1 Solve the quadratic equation

from sympy import solve, symbols, pprint

a,b,c,x = symbols('a,b,c,x')

f = a*x**2 + b*x + c

solution = solve(f, x)
print solution
pprint(solution)
>>> >>> >>> >>> >>> >>> [(-b + (-4*a*c + b**2)**(1/2))/(2*a), -(b + (-4*a*c + b**2)**(1/2))/(2*a)]
_____________   /       _____________\ 
        /           2    |      /           2 | 
 -b + \/  -4*a*c + b    -\b + \/  -4*a*c + b  / 
[---------------------, -----------------------]
          2*a                     2*a

The solution you should recognize in the form of \(\frac{b \pm \sqrt{b^2 - 4 a c}}{2 a}\) although python does not print it this nicely!

2 differentiation

you might find this helpful!

from sympy import diff

print diff(f, x)
print diff(f, x, 2)

print diff(f, a)
>>> 2*a*x + b
2*a
>>> x**2

3 integration

from sympy import integrate

print integrate(f, x)          # indefinite integral
print integrate(f, (x, 0, 1))  # definite integral from x=0..1
>>> a*x**3/3 + b*x**2/2 + c*x
a/3 + b/2 + c

4 Analytically solve a simple ODE

from sympy import Function, Symbol, dsolve
f = Function('f')
x = Symbol('x')
fprime = f(x).diff(x) - f(x) # f' = f(x)

y = dsolve(fprime, f(x))

print y
print y.subs(x,4)
print [y.subs(x, X) for X in [0, 0.5, 1]] # multiple values
>>> >>> >>> >>> >>> >>> f(x) == exp(C1 + x)
f(4) == exp(C1 + 4)
[f(0) == exp(C1), f(0.5) == exp(C1 + 0.5), f(1) == exp(C1 + 1)]

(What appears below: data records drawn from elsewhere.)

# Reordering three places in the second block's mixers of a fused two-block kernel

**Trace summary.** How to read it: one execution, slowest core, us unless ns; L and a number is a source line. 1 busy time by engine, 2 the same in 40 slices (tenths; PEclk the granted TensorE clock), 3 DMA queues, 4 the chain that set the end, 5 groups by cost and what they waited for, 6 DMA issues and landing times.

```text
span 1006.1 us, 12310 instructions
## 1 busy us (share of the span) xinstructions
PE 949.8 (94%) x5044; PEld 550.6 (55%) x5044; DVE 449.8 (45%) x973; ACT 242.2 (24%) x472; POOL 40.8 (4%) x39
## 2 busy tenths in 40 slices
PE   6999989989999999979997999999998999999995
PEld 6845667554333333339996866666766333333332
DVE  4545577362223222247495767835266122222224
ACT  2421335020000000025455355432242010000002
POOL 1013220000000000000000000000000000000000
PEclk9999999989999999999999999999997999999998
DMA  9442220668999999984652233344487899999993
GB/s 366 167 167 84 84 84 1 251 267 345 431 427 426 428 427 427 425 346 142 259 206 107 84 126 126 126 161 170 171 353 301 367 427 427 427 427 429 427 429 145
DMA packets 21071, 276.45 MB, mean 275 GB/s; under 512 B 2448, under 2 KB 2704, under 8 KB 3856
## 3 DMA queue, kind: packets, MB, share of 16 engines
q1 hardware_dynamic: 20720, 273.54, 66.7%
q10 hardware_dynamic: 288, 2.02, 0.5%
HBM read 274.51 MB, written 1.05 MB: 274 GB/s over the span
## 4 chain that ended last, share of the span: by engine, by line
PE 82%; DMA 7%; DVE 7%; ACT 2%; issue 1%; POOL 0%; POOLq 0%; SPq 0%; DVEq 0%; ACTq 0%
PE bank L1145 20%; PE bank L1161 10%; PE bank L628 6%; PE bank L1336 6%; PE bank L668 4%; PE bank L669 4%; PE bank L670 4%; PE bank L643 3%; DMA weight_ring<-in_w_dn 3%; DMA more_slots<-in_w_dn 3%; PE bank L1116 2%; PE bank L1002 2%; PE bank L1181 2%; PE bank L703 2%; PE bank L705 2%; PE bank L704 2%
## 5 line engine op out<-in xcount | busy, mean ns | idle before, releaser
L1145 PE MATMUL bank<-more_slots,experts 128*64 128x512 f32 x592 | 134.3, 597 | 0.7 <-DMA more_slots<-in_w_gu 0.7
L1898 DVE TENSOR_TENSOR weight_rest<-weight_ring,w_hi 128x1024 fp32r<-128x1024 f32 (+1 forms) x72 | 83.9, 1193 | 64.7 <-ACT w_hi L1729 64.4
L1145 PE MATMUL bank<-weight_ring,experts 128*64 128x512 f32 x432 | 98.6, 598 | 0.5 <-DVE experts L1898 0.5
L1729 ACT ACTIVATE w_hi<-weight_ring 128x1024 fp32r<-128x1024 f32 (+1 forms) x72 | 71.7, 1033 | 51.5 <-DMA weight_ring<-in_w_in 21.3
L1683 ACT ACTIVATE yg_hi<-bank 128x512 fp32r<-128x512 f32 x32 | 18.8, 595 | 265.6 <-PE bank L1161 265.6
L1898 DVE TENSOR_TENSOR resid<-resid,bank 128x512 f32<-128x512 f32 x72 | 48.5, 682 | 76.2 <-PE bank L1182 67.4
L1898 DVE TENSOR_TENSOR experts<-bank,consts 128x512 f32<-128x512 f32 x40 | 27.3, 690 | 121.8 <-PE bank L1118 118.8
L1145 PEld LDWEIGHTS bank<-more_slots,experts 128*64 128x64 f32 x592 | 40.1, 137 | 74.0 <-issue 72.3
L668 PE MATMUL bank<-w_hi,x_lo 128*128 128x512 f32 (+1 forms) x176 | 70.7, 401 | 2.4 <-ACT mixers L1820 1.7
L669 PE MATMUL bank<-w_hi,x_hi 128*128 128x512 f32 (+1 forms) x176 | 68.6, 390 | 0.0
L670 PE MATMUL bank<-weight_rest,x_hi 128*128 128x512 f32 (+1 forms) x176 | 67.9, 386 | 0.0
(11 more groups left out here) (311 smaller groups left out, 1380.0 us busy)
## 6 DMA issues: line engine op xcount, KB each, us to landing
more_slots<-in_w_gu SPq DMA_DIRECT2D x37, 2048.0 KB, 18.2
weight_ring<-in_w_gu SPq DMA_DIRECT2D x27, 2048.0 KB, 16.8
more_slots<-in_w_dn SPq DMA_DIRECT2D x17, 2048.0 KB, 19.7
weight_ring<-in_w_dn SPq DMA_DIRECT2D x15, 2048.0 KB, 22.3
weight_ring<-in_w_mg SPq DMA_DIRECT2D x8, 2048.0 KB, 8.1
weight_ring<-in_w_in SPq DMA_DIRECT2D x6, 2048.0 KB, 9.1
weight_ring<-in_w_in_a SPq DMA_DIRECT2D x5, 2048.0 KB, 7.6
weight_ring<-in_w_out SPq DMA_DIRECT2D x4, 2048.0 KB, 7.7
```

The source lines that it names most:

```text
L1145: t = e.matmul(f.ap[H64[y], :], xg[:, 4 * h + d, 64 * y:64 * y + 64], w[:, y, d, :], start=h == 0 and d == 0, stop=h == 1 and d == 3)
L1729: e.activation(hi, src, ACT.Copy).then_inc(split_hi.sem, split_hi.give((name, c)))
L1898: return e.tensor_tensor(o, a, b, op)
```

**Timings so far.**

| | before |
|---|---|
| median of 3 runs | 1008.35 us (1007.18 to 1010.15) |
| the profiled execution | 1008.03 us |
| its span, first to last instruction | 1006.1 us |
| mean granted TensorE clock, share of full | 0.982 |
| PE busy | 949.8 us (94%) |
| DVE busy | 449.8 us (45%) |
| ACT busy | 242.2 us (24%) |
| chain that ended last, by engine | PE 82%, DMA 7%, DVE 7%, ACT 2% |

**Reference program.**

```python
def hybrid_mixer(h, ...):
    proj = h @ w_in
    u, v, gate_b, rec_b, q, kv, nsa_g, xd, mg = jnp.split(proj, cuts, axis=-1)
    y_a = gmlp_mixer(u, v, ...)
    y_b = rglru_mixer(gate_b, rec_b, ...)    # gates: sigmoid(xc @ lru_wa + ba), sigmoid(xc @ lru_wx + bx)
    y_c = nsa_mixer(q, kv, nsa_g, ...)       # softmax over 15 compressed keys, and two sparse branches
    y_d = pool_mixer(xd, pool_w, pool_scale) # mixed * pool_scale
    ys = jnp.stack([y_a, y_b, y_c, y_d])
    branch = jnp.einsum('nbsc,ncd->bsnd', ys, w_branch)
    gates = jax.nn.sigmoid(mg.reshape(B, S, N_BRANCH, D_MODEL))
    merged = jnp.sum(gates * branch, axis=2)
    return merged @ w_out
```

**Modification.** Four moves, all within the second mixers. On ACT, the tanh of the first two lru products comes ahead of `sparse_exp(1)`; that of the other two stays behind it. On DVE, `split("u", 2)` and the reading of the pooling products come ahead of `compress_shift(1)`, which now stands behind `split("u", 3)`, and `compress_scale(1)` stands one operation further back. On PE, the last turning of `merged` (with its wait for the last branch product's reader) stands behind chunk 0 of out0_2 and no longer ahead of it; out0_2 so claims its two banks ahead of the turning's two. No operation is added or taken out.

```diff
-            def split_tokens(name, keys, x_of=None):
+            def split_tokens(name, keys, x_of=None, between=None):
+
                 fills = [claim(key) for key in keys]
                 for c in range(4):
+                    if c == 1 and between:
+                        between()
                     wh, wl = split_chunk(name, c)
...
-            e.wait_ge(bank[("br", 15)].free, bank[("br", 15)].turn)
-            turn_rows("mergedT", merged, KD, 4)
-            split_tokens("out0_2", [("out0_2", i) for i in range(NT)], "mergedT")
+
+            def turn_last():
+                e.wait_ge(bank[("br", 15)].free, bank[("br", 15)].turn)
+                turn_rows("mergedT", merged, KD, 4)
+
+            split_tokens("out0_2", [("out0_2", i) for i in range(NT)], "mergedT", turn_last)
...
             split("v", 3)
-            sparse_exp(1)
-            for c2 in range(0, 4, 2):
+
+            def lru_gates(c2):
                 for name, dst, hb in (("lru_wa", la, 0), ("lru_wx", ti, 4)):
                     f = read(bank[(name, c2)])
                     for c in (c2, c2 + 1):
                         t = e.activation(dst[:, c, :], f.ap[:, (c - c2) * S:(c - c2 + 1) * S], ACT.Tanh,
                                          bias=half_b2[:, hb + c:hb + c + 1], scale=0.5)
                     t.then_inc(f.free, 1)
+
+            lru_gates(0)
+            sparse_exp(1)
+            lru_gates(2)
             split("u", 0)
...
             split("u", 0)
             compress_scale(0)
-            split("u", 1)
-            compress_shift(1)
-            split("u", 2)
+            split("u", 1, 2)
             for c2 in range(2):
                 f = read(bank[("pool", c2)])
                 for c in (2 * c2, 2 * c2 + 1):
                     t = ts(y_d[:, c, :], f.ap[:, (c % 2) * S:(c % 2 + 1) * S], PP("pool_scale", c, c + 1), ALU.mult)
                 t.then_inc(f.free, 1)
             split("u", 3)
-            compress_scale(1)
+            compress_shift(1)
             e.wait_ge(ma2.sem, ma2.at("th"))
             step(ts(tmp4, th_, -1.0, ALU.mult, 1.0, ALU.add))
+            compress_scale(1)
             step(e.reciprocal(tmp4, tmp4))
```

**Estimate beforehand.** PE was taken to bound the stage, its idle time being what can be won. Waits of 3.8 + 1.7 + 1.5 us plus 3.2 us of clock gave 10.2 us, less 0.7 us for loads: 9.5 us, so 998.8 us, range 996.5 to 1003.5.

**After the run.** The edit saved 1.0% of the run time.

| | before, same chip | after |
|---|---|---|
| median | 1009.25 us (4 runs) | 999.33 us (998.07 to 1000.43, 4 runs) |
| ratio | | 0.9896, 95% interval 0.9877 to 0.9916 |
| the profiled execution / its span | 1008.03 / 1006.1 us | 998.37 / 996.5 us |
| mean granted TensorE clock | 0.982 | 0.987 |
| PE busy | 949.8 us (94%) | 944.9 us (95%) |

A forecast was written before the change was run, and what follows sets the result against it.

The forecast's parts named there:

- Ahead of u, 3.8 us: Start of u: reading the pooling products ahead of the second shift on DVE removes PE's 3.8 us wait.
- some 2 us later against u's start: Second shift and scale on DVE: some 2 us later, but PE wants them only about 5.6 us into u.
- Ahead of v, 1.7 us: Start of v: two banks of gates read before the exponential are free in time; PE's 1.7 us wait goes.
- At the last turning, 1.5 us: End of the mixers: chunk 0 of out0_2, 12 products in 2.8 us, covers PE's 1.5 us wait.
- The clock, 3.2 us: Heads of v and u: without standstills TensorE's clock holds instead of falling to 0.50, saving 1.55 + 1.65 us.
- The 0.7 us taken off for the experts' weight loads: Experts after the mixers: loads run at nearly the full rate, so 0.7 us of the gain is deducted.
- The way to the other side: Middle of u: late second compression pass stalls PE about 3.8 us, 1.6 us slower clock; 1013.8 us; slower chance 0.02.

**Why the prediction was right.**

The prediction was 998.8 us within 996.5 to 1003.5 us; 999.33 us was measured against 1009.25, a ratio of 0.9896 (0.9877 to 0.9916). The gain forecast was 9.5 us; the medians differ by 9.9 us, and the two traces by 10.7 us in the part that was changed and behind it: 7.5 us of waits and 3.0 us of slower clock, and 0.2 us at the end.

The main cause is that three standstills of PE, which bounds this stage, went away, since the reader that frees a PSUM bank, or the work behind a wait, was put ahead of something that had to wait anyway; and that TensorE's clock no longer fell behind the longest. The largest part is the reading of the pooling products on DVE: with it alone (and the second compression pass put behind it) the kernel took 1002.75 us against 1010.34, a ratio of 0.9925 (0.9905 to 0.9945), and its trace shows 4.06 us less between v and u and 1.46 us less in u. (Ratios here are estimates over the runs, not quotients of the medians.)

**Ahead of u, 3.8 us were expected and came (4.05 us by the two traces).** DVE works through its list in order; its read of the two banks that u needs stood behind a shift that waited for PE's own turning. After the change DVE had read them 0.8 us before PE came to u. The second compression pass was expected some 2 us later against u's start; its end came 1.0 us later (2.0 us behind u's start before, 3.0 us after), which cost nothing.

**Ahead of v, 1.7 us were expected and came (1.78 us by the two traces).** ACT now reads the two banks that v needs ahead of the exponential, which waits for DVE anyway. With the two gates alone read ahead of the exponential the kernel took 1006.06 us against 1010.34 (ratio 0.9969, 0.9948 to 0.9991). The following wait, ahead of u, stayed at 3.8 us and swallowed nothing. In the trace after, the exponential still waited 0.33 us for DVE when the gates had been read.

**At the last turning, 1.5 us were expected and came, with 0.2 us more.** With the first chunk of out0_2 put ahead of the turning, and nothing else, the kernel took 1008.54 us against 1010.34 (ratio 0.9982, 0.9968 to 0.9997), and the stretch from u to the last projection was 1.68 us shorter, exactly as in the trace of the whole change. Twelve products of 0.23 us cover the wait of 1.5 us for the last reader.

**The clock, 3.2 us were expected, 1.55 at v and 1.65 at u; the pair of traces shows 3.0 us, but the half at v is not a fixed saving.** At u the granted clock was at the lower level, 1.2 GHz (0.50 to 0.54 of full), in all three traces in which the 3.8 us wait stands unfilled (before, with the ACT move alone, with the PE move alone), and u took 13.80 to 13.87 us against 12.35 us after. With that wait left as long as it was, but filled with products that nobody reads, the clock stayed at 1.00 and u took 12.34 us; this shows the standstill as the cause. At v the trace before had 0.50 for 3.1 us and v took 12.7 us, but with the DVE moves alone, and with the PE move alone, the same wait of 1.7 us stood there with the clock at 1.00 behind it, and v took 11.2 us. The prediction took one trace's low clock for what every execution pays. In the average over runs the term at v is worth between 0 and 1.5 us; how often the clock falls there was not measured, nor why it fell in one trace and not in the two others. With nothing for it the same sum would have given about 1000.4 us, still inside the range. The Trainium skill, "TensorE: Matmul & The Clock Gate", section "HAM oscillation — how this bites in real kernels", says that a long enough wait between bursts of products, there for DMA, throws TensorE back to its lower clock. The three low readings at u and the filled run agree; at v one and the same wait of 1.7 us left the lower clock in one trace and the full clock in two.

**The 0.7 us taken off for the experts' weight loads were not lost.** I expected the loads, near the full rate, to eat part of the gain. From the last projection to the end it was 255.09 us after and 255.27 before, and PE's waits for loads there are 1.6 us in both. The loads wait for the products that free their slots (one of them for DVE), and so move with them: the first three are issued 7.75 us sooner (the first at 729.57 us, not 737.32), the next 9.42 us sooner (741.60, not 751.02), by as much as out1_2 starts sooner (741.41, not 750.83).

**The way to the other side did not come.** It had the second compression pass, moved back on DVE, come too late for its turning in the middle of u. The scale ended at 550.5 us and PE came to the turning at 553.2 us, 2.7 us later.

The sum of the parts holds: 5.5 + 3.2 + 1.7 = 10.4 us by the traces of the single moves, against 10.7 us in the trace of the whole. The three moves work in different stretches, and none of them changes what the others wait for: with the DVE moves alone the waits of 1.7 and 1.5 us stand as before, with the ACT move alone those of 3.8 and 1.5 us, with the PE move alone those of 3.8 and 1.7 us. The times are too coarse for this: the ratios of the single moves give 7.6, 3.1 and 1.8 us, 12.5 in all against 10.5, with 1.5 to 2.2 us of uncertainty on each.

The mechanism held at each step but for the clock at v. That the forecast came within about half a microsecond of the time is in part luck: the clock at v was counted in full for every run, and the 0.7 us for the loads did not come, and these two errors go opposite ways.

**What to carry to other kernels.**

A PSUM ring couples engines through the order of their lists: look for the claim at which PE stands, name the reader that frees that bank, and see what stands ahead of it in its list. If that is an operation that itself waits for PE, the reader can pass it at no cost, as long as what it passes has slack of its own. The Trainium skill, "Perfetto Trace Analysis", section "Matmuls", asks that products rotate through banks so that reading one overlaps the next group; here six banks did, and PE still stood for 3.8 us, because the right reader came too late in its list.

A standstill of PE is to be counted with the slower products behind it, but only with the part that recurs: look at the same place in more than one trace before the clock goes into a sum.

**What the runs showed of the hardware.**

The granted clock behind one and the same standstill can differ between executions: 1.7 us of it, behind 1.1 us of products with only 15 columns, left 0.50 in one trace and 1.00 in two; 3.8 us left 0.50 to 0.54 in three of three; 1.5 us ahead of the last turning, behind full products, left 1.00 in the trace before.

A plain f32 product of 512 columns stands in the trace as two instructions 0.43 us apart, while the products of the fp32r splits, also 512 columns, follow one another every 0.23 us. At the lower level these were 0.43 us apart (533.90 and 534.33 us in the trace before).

It is not clear you can solve the initial value problem to get C1.

The symbolic math in sympy is pretty good. It is not up to the capability of Maple or Mathematica, (but neither is Matlab) but it continues to be developed, and could be helpful in some situations.

Copyright (C) 2013 by John Kitchin. See the License for information about copying.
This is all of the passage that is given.